Мне, как жрецу, воздвигнуть храм позволь
В глубинах духа, девственных доселе,
Пусть новых мыслей сладостная боль
Ветвится и звучит взамен свирели;
И пусть деревья далеко отсель
Разбрасывают тени вдоль отрогов,
Пусть ветер, водопад, и дрозд, и шмель
Баюкают дриад во мхах разлогов;
И, удалившись в тишину сию,
Шиповником алтарь я обовью,
Высоких дум стволы сомкну в союзе
С гирляндами бутонов и светил,
Которых Ум, владыка всех иллюзий,
Ещё нигде вовеки не взрастил;
Тебе уют и нежность обеспечу–
Как жаждешь ты, точь-в-точь:
И факел, и окно, Любви навстречу
Распахнутое в ночь!
Комментарии
Обычное дело в общем.
В оригинале гораздо проще всё.
Если это не христианская вера в новую мораль, то что?
В первой части представлен древний миф об оплодотворении божественной красотой красоту земную, согласно античной легенды о Психее.
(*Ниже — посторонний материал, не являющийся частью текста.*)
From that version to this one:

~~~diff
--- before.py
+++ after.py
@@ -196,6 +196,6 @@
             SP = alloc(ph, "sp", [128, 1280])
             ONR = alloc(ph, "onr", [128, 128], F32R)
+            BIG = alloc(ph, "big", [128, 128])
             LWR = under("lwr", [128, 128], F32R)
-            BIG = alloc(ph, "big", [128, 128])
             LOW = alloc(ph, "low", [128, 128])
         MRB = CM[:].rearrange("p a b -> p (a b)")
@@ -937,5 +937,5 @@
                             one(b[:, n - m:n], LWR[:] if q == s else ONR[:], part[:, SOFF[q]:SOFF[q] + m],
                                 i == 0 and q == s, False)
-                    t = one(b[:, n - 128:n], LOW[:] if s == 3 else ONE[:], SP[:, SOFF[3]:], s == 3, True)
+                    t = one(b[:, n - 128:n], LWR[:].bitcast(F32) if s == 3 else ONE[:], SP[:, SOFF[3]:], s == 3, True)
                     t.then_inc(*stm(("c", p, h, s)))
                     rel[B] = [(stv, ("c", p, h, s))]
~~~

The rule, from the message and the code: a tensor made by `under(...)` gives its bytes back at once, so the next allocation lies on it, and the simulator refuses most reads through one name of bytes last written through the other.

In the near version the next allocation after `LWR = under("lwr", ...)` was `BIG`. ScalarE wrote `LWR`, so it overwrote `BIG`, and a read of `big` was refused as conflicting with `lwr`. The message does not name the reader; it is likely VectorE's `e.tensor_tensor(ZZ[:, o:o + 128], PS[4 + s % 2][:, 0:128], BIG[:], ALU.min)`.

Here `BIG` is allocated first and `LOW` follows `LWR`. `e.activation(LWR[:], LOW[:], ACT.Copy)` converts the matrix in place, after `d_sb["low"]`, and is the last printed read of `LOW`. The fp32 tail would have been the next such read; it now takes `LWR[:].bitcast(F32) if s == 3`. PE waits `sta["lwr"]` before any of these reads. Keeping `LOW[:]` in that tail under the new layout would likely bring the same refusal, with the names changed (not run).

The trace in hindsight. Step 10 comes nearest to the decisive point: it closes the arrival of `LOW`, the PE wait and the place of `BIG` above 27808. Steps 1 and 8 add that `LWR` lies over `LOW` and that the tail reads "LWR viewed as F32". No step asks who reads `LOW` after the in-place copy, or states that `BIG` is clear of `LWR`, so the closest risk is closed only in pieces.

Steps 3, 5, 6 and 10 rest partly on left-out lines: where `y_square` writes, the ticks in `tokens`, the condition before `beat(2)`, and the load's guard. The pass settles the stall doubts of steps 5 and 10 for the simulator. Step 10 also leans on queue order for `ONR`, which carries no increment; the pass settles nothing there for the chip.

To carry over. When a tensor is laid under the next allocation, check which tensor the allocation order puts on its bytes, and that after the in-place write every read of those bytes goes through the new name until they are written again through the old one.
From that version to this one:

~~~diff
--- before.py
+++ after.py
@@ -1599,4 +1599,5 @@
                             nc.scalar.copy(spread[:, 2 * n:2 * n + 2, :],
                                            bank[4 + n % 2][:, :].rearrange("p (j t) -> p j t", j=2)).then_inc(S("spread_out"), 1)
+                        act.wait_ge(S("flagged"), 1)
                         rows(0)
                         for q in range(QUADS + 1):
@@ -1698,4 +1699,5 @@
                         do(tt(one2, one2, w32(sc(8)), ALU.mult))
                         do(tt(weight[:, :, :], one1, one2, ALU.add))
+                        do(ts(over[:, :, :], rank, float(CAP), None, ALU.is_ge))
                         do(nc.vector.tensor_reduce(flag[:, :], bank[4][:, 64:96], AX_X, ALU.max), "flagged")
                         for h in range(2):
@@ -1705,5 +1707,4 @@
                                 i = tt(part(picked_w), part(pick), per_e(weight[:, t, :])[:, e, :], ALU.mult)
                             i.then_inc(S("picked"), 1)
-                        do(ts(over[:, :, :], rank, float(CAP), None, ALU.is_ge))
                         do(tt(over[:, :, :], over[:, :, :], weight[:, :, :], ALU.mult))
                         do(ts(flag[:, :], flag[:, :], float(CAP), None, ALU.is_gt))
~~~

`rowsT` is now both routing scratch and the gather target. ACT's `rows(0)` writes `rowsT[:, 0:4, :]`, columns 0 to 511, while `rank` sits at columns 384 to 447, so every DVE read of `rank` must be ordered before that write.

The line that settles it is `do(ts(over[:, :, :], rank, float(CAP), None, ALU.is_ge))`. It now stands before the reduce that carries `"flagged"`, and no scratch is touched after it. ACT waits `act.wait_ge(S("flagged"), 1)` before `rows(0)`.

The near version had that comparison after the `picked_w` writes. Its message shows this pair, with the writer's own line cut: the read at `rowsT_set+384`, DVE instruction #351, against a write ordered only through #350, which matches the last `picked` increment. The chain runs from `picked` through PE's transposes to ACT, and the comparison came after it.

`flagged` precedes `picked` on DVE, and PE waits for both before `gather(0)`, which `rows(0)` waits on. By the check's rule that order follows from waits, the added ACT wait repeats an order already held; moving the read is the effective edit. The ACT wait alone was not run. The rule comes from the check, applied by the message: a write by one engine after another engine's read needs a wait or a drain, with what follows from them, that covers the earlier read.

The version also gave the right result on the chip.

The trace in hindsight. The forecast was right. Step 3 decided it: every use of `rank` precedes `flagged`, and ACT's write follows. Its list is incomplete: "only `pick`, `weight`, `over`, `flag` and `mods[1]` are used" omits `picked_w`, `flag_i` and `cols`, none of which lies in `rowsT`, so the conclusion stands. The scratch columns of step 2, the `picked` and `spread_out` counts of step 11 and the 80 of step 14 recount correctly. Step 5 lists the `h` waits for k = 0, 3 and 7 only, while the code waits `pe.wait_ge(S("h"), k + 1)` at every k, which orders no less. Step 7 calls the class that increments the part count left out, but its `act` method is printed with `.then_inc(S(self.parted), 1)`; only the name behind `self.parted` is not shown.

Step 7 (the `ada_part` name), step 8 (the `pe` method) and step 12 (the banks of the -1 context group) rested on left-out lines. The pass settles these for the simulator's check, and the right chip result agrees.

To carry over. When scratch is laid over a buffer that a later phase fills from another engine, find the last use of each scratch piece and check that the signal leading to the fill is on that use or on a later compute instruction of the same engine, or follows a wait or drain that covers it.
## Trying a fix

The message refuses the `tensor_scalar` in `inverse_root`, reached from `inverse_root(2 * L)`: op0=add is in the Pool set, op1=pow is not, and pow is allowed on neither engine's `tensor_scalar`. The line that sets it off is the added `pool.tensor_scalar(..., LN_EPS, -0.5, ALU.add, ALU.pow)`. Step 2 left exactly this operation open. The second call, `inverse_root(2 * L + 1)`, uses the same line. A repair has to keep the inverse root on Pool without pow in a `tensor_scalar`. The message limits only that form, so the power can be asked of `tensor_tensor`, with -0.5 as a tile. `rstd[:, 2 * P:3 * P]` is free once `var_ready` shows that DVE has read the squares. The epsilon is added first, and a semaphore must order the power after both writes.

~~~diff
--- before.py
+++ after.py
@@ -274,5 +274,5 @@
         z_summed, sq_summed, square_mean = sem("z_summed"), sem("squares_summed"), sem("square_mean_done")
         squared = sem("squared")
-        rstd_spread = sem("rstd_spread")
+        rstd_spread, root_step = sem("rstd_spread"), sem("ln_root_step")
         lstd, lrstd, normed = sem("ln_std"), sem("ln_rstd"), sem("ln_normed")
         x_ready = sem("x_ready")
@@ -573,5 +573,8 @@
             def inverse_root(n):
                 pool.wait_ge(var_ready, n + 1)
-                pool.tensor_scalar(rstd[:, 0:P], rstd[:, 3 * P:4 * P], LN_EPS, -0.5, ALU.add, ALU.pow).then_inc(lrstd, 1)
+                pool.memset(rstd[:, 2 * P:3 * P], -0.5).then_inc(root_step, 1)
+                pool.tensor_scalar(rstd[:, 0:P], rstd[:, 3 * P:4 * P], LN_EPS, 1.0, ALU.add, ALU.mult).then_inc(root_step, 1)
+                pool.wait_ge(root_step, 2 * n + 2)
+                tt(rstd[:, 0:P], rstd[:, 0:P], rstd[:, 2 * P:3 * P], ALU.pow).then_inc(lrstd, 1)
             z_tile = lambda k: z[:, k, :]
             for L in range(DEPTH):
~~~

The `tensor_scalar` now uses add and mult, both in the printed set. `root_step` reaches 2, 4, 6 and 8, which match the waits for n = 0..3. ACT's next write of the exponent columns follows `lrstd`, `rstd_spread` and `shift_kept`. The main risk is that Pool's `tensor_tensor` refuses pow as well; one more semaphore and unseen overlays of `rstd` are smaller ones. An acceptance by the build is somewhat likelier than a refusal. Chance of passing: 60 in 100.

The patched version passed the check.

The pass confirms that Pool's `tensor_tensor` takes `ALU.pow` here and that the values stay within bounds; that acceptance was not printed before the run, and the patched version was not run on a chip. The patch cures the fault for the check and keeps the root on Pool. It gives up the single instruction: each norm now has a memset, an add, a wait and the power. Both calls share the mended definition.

Заодно, это не что иное, как предтеча стихийного фрейдизма. Во второй части дано указание на то, что "иерархия Олимпа" уже предшествует новой морали - христианству. Третья часть - прямое подтсверждение 2 части, где вторично указано на "грядущую истину в устах". Четвёртая часть, это само "слово" о новой вере, к которой люди должны прийти через тепло земной любви. "Истина в устах", это и есть та мораль, тот "храм", который, в свою очередь, согласно композиции и на основе легенды о Психее, должен воплощаться в себе и предшествовать любви божественной.
В том и состоит метафизика замысла автора, чтобы объединить в себе, таким поэтическим образом, материальное знание со знанием духовным.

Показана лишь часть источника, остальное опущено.